L’épidémie d’Ebola, d’Ebola, en atteignant Goma, a été qualifiée d’ « urgence sanitaire de portée internationale ». Cela signifie-t-il qu’elle atteint un nouveau stade et vous-même, en vous installant dans la capitale du Nord Kivu, avez-vous repris le contrôle du fléau ?
Le contrôle, c’est trop dire. Mais il est un fait que nous avons identifié les membres de la famille de l’orpailleur qui était venu du Nord Kivu, (Mongwalu,province d’Ituri). Sa femme et son fils, qui avaient été contaminés, ont été hospitalisés à Goma, traités et aujourd’hui leur état s’améliore, d’ici quatre jours ils pourraient sortir guéris. L’épidémie ne s’est pas étendue, mais il nous faudra attendre un total de 21 jours pour avoir toutes nos garanties à ce sujet.

L’arrivée d’Ebola à Goma a inquiété les pays voisins, le Rwanda et l’Ouganda. Avez-vous pris des mesures communes ?

Nous avons eu une réunion de concertation avec nos voisins rwandais. S’y trouvaient des experts de haut niveau, mais qui avaient surtout une connaissance théorique de l’épidémie. Ici, au Congo, nous avons des cas bien réels… Ils l’ont reconnu, en disant qu’ils étaient bien préparés à toute éventualité, mais qu’au Congo, nous avions la connaissance pratique, c’est la dixième épidémie Ebola à laquelle nous faisons face.
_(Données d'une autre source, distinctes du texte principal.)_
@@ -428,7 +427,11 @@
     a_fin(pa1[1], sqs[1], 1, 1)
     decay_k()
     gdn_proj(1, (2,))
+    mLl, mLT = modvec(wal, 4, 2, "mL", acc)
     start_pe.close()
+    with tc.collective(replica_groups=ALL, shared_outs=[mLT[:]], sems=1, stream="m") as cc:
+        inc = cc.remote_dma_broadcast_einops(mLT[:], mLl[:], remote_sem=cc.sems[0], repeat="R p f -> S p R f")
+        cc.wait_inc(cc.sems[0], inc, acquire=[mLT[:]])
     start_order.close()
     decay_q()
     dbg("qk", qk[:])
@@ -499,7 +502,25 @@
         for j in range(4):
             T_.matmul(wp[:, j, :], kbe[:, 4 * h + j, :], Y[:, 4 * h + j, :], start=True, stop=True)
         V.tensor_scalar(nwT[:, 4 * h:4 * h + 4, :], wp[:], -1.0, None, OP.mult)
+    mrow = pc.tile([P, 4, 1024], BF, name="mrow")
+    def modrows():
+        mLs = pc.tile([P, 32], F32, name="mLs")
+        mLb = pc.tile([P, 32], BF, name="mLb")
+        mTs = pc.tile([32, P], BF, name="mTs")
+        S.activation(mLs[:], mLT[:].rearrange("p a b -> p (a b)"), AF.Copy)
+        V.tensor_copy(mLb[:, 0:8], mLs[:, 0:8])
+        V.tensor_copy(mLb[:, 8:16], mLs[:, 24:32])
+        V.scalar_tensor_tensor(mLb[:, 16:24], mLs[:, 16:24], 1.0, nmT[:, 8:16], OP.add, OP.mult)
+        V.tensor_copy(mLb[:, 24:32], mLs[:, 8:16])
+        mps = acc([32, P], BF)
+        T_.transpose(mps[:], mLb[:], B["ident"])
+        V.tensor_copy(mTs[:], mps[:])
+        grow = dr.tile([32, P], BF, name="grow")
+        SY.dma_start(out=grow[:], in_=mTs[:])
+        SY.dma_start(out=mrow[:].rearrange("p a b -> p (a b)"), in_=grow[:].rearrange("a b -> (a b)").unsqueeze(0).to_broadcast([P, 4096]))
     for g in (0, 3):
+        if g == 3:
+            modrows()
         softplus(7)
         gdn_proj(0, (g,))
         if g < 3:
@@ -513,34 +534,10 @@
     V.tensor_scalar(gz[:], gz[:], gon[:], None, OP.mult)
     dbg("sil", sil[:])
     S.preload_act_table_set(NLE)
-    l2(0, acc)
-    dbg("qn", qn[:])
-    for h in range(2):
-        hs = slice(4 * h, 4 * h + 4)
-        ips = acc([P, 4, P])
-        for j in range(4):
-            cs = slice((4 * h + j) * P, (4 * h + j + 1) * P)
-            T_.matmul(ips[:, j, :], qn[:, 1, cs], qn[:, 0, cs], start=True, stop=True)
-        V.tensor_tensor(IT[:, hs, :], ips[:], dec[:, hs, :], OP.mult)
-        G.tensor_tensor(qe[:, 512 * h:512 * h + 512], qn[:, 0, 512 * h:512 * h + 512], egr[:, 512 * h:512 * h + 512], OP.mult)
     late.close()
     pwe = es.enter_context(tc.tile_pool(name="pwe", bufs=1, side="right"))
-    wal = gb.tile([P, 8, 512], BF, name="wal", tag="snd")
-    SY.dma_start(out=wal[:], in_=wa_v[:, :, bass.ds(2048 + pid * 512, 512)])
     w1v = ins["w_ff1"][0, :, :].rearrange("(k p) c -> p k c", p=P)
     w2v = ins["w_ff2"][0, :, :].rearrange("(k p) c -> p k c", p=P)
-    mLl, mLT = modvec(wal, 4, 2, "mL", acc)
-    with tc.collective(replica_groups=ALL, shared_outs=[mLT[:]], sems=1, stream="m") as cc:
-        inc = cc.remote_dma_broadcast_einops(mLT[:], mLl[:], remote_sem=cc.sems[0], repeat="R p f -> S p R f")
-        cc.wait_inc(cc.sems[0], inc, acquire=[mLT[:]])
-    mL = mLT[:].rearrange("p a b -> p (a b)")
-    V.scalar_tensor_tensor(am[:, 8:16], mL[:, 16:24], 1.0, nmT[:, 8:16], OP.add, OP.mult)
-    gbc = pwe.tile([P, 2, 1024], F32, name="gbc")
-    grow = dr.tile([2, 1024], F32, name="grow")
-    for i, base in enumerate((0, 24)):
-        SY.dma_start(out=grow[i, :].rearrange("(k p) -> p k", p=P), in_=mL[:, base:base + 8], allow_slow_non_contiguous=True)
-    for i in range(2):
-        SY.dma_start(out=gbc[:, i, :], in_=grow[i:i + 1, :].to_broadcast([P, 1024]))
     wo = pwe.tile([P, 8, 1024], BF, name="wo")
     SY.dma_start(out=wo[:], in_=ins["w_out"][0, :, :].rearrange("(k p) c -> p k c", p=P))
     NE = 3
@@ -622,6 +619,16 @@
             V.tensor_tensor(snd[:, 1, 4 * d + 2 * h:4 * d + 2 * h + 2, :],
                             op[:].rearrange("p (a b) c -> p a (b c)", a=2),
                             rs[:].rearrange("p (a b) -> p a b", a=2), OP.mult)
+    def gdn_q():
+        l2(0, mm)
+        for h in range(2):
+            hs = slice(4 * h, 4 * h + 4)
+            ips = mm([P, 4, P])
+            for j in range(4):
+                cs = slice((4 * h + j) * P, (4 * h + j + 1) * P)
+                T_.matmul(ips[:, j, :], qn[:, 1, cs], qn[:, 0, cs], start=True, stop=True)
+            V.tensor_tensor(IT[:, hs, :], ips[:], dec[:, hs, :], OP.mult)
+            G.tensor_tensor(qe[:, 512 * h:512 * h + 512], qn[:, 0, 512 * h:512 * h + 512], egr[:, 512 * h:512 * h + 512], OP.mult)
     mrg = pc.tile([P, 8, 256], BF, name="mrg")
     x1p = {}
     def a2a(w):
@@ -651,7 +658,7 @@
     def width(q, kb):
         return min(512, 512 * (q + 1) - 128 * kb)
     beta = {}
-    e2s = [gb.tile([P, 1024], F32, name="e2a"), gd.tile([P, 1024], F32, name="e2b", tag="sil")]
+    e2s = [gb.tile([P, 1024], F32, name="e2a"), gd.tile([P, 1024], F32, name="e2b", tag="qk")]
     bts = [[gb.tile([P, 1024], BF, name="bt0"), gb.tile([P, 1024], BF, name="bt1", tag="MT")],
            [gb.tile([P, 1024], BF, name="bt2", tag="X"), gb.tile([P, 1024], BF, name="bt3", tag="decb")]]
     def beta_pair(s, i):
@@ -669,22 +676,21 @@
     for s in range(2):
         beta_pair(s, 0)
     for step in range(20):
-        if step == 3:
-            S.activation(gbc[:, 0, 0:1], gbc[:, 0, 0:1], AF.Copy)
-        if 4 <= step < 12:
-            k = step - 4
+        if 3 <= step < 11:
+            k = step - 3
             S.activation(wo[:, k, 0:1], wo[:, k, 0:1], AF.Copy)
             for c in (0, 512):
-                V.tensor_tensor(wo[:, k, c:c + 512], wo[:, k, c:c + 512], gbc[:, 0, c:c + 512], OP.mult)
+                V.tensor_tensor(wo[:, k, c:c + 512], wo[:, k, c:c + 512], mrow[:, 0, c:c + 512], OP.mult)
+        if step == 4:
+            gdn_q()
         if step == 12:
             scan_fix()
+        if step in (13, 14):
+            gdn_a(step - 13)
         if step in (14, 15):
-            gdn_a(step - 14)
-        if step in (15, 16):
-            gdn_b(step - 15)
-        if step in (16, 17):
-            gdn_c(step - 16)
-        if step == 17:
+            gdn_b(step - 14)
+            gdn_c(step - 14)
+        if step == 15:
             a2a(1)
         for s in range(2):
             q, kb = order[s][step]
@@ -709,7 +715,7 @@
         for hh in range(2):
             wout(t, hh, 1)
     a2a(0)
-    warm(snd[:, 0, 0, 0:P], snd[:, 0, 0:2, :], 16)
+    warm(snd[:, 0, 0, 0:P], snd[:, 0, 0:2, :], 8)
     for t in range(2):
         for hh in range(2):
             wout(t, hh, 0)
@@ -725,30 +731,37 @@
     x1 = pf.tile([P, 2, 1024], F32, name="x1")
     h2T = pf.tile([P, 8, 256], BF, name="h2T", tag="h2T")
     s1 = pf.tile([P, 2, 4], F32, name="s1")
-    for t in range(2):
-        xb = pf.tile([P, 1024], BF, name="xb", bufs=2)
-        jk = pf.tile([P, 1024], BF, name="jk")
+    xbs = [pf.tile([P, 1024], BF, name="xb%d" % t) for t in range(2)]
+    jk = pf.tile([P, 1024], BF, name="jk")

C’est en 1976 que j’ai participé à la première découverte du virus Ebola et les autres épisodes ont suivi.
Je reconnais cependant qu’au Nord-Kivu, la situation est plus complexe que ce que j’ai connu auparavant : l’insécurité est permanente, la population n’a plus confiance en personne. Dans les jours qui viennent, je serai à Beni,Mangina et Mabalako pour me rendre compte personnellement du problème. Il est difficile de surveiller, de se maintenir informé quand la population n’a pas confiance…
Ce déficit de confiance est dû aux conflits armés qui durent depuis trop longtemps, mais aussi aux politiciens locaux qui répandent les rumeurs et attisent la méfiance. C’est précisément pour cela que je vais me rendre à Beni, je compte y parler avec tout le monde, les chefs de communautés, les responsables religieux etc…Le message que je vais tenter de faire passer, c’est qu’il faut que la population s’implique, collabore avec nous dans la lutte contre Ebola. Nous avons besoin de l’engagement de tous.
Au Nord Kivu la situation est bien différente de ce que j’avais connu naguère dans l’Equateur, les gens n’ont pas confiance.

Quelles sont les erreurs qui avaient été commises par votre prédécesseur le ministre de la santé Oly Ilunga, qui a démissionné mi juillet ?
Je ne veux pas entrer dans la polémique, dans les histoires personnelles. Je crois qu’il faut tenir compte des particularités du Nord Kivu. Si les gens sont méfiants, c ‘est pour de multiples raisons et si on n’a pas la population avec soi, tout devient inefficace.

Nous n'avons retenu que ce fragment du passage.